When the pain turned to rage, and the tears were replaced with snorts of disgust, I finally decided I had had enough. I was learning about myself from the patterns I had enough self-awareness to see emerging. I decided it was time to meet a nice guy that would buy (and throw me) flowers and introduce me to his mom. All the movies and all the books were made about this guy. He was the guy that was promised to me when I was 15 or 16, all pearly whites, button down shirt, and puppy eyes. I was ready to claim my dues. I had made the sacrifices, kissed the toads, and learned from my mistakes. And I thought I was worth it.

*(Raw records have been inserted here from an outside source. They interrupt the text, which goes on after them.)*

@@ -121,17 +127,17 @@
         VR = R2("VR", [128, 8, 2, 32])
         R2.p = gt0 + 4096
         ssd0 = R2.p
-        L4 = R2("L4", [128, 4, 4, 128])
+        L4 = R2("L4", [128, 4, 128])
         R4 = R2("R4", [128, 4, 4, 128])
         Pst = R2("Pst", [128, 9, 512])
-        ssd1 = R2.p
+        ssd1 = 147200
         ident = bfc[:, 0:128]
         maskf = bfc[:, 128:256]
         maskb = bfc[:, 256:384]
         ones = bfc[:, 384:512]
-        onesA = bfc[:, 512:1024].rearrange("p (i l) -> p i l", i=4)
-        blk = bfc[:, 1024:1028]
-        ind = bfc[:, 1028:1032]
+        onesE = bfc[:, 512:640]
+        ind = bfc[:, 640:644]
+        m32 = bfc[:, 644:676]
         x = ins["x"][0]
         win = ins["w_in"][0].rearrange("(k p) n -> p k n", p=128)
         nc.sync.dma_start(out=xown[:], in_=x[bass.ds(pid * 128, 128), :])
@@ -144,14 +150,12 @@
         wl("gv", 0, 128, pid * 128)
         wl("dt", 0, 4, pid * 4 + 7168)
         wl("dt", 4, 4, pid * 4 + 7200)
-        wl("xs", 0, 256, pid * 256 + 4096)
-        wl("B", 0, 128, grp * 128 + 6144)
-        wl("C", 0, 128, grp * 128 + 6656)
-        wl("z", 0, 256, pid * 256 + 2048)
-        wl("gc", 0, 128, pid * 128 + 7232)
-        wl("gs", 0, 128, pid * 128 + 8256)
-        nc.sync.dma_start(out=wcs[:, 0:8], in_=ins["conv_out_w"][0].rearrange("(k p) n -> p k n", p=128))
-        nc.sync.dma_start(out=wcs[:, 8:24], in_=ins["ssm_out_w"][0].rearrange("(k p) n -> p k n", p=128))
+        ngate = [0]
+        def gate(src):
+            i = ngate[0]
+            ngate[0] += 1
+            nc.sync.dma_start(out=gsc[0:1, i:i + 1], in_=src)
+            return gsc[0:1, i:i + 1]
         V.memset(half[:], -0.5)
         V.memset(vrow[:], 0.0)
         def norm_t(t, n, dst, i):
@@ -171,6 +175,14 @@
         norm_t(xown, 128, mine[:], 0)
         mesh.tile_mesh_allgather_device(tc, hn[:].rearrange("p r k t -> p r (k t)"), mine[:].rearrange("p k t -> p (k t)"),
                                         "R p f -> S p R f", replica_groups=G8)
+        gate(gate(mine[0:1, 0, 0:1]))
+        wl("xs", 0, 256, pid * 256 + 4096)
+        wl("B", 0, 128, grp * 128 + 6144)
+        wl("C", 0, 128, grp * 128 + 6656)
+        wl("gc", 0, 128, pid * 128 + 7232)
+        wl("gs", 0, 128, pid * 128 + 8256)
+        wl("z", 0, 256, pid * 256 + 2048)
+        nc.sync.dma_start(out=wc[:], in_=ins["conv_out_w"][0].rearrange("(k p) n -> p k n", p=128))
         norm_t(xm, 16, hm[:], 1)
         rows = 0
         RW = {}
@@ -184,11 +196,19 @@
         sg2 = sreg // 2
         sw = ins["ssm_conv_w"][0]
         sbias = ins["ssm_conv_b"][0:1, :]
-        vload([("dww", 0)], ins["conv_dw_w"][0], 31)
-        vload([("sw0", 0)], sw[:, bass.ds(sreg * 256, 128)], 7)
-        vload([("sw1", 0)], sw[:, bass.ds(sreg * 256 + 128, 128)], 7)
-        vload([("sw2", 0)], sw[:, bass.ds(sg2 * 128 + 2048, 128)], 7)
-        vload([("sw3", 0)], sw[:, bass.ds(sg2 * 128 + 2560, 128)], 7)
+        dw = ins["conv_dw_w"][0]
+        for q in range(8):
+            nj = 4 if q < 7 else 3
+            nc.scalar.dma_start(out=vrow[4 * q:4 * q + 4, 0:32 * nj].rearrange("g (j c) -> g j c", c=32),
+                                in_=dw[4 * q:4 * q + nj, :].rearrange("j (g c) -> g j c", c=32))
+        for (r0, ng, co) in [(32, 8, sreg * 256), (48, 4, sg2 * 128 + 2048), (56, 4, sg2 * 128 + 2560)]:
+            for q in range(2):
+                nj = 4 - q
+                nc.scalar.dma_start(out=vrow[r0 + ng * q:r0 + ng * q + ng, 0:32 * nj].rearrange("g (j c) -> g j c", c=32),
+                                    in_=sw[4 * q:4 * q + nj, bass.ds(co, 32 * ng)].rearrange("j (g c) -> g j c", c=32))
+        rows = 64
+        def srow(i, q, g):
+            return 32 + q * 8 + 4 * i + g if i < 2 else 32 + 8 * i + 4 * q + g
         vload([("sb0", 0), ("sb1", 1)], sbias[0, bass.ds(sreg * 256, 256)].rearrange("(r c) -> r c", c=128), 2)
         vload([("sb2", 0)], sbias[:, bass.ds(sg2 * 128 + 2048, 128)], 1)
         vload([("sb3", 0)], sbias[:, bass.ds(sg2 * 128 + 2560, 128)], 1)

Here is the danger in giving people labels. Sometimes, even the good guys aren’t good guys. No matter how wholesome they look, no matter how much they love their mom, no matter the flowers and the bespoke dates, they are still humans free to make mistakes. To make many mistakes. To smother those mistakes with charm and a sparkling smile. To bandage up their old festering wounds with a big fat label you can read on their chest, right above their heart, that says “GOOD GUY”. Or maybe I had put that label there myself. I wasn’t looking far enough away from what I knew and was being fooled by appearances.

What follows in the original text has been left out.